ABSTRACT

After the defeat of Licinius, Emperor of the East, in 324, Constantine visited Byzantium repeatedly, formally marking out its walls on 8 November. He built a palace, erected a statue of himself with rays around his head, and according to the Chronicon Paschale dedicated the city with what appears to have been pagan sacrifice. Later he plundered pagan shrines of the Empire, transferring statues to decorate his new city. In 330 he named it Constantinople with feasting and the celebration of the first games. Eusebius paints a very different picture:

The statue of Constantine was itself a deeply ambiguous figure. It is reputed to have originally been a statue of Apollo with a portrait head of Constantine replacing that of Apollo, and the rays were said to have been the nails from Christ’s Passion. So is this the Emperor, and is he to be associated with Apollo, the Invincible Sun, or Christ-Helios? The statue was placed on top of a huge porphyry column in the Forum of Constantine, and beneath the base were relics and the palladium brought by Aeneas from Troy to Italy.
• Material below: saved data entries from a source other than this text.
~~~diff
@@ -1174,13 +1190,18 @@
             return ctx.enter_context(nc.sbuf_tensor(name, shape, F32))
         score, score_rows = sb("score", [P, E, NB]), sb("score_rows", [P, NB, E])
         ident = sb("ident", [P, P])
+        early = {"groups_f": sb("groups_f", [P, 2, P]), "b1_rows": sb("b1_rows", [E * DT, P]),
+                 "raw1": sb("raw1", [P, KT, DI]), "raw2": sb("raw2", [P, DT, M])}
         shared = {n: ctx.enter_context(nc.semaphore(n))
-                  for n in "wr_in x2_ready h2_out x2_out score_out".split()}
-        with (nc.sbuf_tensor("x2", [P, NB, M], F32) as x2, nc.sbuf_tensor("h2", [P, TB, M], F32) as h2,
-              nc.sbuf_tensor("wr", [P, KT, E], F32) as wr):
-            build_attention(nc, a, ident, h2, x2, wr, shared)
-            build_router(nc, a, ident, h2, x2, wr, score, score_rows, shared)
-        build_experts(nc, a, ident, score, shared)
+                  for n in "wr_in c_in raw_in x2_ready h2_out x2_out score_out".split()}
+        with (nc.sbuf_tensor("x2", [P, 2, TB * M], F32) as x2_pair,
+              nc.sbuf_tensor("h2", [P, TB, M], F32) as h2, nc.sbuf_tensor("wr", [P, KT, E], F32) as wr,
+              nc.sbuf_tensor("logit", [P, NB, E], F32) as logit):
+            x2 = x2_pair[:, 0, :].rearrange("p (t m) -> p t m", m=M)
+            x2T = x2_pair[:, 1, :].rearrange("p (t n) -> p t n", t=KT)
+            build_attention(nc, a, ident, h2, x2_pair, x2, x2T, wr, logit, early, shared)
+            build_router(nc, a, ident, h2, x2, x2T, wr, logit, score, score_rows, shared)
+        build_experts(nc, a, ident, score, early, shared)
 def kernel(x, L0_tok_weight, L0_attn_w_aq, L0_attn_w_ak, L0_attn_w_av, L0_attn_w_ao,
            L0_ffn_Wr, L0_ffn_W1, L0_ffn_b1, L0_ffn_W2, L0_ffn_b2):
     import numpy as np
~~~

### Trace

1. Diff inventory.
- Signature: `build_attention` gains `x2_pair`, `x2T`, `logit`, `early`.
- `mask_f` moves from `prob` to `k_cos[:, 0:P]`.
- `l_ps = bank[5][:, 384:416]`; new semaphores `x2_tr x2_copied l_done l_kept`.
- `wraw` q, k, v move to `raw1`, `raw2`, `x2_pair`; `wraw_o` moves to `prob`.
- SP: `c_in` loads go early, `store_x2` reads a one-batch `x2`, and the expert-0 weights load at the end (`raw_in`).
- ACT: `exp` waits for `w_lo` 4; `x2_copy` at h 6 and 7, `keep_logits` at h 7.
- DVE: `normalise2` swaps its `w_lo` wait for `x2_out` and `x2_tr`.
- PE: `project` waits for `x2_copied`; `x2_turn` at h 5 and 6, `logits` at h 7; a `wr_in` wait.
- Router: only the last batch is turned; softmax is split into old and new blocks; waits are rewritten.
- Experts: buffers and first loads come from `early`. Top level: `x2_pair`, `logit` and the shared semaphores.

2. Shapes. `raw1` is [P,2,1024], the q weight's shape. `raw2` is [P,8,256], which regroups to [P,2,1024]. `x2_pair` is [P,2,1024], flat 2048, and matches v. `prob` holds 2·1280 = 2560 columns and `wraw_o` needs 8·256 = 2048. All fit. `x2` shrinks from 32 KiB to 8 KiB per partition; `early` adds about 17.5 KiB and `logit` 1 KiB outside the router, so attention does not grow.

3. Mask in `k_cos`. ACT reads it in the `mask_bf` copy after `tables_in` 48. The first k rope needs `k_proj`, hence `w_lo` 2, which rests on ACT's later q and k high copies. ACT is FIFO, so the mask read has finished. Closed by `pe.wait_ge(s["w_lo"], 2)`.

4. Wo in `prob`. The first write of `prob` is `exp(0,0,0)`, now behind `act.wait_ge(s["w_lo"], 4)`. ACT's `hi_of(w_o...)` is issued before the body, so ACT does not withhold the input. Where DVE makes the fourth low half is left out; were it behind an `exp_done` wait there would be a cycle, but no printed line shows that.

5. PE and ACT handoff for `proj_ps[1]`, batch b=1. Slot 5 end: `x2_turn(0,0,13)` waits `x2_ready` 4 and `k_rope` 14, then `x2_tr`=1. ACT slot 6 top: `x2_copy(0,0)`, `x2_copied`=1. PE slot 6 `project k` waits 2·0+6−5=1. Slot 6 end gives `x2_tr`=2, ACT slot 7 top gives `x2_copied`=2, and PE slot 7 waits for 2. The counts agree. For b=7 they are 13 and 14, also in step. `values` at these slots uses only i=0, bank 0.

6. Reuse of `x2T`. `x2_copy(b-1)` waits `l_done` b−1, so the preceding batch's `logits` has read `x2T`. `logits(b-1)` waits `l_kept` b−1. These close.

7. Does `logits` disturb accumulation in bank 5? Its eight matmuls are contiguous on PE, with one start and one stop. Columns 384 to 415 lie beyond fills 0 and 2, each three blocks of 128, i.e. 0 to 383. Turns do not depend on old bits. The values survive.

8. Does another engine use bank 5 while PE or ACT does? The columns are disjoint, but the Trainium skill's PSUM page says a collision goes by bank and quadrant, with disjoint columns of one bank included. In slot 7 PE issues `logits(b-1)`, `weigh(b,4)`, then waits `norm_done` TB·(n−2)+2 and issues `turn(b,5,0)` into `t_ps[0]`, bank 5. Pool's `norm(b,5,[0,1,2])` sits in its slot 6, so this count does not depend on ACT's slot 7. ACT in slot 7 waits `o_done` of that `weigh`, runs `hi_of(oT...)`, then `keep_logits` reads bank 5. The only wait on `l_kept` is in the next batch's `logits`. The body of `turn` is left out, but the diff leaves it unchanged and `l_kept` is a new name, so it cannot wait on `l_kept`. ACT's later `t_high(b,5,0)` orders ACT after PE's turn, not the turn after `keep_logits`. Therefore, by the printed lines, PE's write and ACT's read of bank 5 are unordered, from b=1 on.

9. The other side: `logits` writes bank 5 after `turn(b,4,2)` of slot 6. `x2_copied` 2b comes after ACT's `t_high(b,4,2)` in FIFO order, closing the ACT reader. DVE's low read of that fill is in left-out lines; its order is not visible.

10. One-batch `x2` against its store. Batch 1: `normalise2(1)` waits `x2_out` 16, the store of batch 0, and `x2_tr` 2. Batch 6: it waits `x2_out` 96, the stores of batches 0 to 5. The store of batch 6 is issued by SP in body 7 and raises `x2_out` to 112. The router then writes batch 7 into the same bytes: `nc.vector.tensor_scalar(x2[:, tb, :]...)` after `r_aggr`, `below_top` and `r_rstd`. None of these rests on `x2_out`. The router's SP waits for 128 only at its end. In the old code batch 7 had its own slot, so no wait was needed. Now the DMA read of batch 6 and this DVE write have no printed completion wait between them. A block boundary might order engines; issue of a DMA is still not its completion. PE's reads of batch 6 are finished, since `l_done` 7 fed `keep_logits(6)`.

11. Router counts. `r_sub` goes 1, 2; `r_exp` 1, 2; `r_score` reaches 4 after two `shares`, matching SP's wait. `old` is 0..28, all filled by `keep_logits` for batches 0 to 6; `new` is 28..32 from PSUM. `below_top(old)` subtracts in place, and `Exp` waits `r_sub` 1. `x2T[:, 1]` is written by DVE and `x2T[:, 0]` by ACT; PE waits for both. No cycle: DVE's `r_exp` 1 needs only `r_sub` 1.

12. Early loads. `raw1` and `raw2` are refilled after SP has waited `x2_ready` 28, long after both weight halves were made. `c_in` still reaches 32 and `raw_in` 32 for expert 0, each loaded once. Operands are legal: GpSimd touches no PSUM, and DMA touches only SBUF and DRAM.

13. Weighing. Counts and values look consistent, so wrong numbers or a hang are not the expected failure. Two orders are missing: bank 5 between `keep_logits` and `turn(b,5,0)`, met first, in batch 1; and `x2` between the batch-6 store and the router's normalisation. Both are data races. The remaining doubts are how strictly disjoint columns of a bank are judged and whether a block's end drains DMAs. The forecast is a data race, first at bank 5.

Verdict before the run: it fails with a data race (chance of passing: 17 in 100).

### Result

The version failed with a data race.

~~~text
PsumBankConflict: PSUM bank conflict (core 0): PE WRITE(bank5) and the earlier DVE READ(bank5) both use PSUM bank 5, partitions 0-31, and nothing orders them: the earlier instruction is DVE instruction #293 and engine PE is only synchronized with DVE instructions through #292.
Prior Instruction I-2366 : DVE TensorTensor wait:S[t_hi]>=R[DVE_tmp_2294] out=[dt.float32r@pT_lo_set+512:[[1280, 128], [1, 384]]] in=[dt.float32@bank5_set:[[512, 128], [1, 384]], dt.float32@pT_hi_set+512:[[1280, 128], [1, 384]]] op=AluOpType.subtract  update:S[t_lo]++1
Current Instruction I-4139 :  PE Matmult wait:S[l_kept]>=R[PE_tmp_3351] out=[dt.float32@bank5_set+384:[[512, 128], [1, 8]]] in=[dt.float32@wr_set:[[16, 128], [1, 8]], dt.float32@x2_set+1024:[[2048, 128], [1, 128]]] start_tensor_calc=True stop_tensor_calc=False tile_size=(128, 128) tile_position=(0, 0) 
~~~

On the base was the inscription: ‘O Christ, Ruler and Master of the World, to You now I dedicate this subject City, and these sceptres, and the Might of Rome, Protector, save her from all harm.’ While all this has led some to conclude that we have no reason to doubt Eusebius’ Christian interpretation, others argue that Constantine ‘did not build a conspicuously Christian city’.2 It is entirely possible that interpretation of his position was as wide open for his contemporaries as it remains for us, and it is easy to see why Constantine might have wanted it that way, ruling an Empire of diverse religious allegiances. Churches were undeniably prominent in Constantine’s building programme in his new capital, but even these are not unproblematic.